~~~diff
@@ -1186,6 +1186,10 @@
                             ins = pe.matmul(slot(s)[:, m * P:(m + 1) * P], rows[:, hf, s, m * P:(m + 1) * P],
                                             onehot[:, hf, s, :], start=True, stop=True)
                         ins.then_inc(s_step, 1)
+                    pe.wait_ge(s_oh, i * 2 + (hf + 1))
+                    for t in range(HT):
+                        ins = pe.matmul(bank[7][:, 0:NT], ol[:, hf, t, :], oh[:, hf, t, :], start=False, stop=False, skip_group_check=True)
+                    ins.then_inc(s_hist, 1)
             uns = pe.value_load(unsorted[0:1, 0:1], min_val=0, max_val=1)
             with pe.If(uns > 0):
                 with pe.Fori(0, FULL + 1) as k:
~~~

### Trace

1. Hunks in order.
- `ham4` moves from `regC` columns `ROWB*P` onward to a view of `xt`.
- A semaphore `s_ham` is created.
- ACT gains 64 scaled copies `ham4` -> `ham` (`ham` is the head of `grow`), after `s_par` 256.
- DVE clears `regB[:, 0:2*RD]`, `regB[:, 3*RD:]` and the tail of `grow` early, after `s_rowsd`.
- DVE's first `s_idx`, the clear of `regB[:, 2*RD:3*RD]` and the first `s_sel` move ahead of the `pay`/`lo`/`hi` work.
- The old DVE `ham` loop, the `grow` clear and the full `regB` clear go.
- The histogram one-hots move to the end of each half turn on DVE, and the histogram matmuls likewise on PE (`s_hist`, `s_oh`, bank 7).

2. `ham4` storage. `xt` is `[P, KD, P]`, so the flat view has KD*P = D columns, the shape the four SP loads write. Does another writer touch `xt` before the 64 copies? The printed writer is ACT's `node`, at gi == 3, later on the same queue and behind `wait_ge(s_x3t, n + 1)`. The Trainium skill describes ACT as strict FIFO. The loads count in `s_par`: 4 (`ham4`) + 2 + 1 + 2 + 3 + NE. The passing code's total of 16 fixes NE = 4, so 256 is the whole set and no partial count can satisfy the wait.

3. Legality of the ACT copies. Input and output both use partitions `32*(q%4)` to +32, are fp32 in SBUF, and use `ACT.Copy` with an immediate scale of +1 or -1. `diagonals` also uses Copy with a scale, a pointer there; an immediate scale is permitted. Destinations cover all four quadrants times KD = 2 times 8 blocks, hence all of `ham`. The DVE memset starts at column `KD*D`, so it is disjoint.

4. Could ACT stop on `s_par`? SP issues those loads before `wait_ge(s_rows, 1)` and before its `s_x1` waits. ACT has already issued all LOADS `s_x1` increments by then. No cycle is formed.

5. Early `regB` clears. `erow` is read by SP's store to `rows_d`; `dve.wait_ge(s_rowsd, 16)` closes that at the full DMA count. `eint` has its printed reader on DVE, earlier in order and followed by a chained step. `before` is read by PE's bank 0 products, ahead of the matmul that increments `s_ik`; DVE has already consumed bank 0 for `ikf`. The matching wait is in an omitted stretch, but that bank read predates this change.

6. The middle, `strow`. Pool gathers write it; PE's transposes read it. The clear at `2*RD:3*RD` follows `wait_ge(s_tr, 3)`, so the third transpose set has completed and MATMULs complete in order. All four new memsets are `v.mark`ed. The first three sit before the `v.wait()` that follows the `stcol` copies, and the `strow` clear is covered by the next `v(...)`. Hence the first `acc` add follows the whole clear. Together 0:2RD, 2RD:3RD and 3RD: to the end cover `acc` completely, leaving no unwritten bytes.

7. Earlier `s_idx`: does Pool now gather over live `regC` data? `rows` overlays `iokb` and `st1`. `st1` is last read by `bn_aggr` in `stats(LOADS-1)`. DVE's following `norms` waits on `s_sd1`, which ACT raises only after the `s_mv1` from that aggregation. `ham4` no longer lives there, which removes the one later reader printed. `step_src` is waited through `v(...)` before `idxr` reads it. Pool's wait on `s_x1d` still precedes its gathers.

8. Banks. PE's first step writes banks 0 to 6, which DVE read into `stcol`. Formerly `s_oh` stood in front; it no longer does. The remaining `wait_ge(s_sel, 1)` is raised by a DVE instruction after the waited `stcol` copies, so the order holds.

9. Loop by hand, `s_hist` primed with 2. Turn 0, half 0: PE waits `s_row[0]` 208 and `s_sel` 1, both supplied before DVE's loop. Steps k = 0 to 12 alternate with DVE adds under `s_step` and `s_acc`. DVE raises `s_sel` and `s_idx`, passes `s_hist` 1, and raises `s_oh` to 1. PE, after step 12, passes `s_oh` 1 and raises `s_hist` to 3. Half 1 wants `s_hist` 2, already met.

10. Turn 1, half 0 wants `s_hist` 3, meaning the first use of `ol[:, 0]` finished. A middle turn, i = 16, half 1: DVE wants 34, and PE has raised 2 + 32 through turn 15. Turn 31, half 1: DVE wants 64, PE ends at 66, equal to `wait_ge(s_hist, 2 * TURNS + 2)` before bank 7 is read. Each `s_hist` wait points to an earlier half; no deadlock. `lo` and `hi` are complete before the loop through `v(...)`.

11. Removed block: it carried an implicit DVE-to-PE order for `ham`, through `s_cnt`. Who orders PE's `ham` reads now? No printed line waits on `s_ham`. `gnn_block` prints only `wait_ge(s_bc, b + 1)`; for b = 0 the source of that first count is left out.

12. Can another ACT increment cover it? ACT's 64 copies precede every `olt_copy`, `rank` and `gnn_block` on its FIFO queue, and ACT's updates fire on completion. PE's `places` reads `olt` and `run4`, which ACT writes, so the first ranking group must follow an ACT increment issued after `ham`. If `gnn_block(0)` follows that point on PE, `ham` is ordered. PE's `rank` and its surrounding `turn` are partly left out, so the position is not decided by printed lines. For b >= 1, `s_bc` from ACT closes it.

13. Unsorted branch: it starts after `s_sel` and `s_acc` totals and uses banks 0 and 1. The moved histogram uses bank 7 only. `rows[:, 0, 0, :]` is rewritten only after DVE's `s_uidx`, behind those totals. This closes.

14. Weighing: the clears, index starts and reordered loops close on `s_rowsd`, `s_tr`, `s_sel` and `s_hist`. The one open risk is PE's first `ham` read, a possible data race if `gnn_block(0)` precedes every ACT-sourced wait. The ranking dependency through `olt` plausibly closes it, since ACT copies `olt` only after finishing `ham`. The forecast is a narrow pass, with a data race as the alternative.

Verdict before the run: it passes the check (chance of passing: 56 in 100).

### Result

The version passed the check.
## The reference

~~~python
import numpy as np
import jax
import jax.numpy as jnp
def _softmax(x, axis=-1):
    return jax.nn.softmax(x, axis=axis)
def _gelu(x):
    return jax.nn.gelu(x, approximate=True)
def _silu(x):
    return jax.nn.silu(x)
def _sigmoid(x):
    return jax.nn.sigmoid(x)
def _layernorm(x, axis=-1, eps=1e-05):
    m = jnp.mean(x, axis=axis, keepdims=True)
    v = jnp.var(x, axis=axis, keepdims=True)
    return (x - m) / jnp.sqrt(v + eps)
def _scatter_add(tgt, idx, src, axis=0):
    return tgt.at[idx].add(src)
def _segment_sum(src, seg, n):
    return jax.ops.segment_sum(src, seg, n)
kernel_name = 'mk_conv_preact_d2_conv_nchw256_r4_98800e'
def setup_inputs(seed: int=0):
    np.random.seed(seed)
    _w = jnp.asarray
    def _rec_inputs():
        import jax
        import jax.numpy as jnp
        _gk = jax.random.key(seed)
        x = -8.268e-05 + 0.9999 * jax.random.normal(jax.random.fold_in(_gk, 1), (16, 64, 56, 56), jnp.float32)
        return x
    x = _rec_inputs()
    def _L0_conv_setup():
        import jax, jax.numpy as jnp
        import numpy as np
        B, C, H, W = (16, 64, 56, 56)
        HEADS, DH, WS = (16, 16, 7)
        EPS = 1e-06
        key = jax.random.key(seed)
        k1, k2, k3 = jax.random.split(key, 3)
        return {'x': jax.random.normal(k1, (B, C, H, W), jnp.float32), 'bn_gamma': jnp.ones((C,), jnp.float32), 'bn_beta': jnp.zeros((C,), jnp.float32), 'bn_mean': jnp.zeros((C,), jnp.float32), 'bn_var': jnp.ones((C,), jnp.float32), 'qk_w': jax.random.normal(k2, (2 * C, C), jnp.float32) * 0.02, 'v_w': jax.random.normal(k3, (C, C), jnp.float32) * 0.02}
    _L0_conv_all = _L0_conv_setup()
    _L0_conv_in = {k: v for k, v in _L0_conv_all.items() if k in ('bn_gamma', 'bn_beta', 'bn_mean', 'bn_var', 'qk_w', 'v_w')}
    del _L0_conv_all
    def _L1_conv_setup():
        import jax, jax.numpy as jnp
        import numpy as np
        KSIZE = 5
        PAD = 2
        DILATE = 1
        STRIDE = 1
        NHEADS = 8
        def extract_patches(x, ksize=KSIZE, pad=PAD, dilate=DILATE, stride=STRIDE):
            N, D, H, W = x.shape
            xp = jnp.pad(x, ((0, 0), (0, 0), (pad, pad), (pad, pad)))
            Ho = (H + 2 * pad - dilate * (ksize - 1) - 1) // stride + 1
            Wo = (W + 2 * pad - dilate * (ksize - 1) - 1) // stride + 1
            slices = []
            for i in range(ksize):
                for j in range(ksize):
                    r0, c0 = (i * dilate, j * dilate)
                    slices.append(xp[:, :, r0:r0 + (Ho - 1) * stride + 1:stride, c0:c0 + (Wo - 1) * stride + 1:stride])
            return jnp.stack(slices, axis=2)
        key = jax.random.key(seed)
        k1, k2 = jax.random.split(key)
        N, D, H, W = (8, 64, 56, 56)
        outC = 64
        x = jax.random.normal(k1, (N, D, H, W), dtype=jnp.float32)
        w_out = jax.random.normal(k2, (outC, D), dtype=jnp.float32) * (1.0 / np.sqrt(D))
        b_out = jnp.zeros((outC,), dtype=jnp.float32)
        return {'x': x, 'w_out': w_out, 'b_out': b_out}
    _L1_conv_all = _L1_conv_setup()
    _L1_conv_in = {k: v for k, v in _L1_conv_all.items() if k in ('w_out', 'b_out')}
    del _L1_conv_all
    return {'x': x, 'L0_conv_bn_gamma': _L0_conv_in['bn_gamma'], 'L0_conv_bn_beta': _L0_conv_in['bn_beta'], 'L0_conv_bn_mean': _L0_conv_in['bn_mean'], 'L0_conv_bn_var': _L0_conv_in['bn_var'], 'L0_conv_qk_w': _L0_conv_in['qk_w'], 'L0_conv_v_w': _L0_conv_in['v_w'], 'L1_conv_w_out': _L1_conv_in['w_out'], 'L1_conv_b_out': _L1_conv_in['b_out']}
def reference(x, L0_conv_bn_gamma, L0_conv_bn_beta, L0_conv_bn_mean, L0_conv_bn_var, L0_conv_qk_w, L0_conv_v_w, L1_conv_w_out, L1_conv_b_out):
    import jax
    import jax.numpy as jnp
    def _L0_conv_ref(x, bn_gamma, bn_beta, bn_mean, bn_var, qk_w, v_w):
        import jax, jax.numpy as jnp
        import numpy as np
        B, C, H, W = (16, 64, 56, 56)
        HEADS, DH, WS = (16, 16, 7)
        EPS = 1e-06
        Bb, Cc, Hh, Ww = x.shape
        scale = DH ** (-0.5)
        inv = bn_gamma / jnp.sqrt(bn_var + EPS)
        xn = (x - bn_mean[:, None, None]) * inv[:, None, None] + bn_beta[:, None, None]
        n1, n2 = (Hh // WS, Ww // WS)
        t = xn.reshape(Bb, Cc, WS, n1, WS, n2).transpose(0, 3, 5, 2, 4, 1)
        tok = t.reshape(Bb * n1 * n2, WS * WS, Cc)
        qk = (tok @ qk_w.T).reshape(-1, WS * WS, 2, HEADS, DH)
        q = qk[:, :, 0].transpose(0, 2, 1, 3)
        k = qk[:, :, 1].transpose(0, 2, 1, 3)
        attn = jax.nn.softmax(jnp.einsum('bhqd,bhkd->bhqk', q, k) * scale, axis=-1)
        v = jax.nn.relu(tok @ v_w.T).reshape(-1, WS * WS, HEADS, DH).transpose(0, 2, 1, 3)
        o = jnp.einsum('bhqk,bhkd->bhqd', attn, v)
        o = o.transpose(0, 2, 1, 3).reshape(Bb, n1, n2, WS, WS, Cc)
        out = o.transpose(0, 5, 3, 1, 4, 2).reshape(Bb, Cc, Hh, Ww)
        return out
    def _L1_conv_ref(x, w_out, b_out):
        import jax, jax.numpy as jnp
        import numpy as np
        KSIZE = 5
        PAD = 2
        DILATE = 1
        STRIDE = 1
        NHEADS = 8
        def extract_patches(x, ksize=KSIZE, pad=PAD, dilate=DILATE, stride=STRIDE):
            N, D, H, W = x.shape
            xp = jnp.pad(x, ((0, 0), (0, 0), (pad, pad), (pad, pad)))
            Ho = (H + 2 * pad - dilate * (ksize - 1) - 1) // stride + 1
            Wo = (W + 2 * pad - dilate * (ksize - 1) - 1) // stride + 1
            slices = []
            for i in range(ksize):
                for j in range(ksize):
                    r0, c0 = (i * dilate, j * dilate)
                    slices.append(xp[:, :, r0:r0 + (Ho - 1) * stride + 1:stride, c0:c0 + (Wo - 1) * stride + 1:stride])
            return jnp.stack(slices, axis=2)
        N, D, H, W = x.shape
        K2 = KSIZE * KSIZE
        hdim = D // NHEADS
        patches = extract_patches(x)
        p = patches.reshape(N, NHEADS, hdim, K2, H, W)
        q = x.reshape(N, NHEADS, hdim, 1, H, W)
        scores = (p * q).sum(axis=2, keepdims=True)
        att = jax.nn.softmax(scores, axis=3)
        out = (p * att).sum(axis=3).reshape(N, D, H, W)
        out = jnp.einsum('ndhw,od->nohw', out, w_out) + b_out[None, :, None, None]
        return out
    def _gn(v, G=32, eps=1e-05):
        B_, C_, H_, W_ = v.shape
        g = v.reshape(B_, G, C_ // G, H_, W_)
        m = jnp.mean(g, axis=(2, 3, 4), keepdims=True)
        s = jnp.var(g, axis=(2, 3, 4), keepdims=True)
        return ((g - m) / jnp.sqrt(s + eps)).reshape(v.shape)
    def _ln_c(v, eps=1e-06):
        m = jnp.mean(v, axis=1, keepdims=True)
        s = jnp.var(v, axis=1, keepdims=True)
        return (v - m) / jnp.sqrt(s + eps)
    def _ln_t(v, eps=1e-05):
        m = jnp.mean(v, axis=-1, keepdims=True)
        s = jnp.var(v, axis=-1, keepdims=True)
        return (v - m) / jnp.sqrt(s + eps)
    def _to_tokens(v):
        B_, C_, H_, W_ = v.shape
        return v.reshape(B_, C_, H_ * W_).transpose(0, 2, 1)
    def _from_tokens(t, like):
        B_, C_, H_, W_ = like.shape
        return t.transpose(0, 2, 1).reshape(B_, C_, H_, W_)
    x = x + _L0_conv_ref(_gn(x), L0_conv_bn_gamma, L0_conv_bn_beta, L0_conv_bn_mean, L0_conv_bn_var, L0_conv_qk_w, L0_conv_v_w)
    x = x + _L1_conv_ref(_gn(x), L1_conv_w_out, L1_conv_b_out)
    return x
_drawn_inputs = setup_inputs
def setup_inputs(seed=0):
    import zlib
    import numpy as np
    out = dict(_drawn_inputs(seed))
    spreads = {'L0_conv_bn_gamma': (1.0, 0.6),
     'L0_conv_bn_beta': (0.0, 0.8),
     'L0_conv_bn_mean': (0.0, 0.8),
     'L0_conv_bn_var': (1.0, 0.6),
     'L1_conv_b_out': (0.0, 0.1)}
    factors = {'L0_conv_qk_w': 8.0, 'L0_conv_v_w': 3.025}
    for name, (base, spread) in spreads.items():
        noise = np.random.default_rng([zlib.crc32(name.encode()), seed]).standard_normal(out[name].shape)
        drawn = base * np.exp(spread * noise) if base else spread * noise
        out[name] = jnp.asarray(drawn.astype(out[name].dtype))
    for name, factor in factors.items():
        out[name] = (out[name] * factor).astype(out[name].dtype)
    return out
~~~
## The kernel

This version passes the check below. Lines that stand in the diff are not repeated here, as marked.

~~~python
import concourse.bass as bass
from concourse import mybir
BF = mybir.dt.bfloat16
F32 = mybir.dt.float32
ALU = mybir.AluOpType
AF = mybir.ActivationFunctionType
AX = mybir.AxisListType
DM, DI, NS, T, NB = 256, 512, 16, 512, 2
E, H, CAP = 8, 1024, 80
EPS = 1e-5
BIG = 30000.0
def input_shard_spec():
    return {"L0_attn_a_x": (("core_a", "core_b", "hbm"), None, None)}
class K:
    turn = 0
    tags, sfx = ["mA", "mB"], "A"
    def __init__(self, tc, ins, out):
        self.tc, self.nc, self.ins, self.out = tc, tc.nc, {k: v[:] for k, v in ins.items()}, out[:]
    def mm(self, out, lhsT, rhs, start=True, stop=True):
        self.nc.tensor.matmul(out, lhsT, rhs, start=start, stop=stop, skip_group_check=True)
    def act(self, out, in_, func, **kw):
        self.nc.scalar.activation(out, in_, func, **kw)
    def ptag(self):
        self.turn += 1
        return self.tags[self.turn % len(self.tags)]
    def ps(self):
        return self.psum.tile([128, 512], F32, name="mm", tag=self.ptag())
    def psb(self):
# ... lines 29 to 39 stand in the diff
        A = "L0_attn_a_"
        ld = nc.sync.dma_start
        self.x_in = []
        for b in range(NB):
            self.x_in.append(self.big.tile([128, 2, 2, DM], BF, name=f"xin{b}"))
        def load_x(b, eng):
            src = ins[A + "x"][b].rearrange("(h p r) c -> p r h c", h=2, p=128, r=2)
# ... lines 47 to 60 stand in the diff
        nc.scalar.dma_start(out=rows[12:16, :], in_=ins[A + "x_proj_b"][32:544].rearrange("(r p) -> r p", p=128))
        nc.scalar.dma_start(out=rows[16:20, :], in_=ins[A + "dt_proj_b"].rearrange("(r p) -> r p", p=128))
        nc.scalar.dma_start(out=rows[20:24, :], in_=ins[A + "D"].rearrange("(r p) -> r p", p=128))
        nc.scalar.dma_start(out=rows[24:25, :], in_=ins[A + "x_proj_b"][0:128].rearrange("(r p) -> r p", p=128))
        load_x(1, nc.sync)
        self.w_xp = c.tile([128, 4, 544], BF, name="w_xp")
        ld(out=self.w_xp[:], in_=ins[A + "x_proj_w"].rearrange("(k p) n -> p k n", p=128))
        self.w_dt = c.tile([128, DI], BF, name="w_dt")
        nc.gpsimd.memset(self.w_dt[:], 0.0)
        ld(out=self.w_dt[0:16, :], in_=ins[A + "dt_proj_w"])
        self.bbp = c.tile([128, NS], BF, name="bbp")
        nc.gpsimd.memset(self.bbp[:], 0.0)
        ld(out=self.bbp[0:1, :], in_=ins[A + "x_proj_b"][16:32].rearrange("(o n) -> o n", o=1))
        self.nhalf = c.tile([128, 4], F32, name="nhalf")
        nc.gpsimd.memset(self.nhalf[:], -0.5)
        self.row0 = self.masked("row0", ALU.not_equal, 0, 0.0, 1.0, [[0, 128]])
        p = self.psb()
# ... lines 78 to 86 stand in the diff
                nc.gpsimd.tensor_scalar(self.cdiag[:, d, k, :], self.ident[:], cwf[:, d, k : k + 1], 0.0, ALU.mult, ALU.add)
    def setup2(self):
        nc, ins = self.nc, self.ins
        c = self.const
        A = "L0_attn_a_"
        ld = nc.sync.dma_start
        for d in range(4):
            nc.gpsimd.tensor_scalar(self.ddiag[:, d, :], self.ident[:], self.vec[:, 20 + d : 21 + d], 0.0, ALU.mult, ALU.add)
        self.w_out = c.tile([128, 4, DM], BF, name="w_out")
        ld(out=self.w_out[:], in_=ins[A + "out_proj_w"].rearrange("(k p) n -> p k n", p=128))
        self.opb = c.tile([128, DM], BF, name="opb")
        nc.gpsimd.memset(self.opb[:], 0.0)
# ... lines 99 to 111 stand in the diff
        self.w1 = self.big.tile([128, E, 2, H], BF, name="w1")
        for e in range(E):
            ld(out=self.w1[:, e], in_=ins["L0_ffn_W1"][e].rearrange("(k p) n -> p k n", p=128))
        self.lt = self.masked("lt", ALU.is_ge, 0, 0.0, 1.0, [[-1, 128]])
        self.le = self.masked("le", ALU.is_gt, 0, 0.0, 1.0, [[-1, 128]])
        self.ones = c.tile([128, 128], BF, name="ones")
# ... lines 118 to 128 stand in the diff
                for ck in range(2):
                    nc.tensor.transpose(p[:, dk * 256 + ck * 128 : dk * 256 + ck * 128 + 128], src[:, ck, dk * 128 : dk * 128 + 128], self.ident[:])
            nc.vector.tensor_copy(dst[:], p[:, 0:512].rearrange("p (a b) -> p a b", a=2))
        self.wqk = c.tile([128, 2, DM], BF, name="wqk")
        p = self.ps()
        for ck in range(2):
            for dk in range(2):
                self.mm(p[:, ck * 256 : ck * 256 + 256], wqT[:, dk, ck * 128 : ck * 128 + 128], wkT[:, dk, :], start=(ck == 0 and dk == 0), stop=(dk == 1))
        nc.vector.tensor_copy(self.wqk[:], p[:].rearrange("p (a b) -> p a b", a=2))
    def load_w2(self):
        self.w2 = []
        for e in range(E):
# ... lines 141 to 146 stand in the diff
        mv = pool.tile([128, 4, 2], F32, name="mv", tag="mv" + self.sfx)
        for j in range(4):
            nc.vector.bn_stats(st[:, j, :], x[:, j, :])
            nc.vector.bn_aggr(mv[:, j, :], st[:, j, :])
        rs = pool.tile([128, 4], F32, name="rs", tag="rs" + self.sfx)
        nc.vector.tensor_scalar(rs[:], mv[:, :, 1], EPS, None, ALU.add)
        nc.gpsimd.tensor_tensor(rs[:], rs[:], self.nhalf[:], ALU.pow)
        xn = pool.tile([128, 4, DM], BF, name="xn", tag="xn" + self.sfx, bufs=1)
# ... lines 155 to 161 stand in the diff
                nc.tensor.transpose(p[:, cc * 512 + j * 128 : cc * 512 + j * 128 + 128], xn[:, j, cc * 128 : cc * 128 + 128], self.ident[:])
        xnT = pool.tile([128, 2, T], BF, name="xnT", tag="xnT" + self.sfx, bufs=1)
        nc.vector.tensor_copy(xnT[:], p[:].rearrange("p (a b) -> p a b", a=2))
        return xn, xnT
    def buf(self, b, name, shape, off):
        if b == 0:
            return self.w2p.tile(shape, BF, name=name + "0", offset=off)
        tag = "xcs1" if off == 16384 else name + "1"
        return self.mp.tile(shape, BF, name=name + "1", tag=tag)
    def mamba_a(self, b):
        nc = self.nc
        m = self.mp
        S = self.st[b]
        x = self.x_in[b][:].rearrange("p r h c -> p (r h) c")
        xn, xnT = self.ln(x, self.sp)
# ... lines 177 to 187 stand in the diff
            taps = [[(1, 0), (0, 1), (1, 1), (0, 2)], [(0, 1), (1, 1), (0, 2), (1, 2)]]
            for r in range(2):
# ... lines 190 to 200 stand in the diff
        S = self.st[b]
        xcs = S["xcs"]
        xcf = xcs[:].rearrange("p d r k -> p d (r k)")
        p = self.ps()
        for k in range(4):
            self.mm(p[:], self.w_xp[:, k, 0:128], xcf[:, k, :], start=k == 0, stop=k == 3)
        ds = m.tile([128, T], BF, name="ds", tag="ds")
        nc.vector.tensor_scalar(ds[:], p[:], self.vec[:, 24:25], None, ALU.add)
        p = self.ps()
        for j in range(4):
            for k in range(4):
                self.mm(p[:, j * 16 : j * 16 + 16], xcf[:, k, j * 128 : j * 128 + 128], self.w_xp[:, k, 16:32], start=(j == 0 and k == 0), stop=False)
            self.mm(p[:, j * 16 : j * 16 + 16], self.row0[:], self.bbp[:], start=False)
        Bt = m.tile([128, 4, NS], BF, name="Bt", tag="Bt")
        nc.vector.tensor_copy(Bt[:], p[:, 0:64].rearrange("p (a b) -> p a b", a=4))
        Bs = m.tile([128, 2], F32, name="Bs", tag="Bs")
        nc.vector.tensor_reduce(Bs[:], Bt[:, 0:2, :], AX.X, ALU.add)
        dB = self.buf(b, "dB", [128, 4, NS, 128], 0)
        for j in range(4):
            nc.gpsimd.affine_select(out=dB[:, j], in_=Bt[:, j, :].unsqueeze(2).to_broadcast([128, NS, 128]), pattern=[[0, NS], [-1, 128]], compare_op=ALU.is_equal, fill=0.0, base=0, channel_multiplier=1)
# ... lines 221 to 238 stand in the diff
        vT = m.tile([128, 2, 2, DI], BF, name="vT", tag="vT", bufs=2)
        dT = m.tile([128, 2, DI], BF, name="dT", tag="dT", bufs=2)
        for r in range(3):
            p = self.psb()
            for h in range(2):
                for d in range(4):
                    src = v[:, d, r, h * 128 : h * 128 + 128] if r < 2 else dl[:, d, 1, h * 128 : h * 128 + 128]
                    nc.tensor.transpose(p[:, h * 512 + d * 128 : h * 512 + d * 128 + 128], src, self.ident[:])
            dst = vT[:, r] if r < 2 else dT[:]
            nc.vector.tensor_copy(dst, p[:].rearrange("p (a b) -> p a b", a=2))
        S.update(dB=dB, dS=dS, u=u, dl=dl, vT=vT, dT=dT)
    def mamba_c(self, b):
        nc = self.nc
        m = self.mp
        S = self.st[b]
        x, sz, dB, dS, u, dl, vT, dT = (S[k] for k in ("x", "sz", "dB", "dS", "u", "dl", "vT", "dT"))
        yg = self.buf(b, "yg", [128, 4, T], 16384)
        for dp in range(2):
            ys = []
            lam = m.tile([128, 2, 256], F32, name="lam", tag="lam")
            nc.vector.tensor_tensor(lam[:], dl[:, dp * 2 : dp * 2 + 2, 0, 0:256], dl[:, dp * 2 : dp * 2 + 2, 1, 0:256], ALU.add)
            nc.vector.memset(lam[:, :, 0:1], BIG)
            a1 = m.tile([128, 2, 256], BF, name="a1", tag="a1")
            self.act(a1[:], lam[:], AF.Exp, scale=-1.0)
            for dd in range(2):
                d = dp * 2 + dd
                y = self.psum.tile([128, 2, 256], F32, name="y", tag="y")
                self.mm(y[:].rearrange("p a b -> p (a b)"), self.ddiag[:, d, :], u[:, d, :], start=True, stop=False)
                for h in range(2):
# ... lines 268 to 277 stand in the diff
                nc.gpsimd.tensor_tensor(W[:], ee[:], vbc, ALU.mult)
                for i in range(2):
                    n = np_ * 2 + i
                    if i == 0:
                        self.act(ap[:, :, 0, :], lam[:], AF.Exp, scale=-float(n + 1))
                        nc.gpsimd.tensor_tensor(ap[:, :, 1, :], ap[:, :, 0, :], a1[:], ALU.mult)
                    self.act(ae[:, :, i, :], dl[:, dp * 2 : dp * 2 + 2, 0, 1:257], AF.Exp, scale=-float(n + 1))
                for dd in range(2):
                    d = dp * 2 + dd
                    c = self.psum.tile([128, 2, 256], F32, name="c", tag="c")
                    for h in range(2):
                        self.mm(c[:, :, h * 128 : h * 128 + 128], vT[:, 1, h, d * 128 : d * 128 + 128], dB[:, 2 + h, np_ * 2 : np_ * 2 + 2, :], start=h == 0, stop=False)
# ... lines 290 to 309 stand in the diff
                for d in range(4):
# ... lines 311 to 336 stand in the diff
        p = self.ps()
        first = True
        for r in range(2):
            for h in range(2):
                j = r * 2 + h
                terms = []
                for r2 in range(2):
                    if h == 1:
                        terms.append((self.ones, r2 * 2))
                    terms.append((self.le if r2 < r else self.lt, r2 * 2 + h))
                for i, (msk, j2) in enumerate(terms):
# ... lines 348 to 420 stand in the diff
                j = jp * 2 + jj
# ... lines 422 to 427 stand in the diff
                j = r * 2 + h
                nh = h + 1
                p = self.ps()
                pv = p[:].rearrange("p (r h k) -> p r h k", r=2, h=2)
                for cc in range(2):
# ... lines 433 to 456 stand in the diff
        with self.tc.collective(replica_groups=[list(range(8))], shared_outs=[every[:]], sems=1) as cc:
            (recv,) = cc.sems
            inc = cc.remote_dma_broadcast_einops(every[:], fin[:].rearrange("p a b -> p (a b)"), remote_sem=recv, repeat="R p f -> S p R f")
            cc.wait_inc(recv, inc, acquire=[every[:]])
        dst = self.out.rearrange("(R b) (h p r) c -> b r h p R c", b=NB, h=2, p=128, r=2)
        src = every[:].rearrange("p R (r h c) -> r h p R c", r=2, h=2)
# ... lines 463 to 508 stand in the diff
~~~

====

How many lines in the records contain the string "regC"? Give the number by itself.

2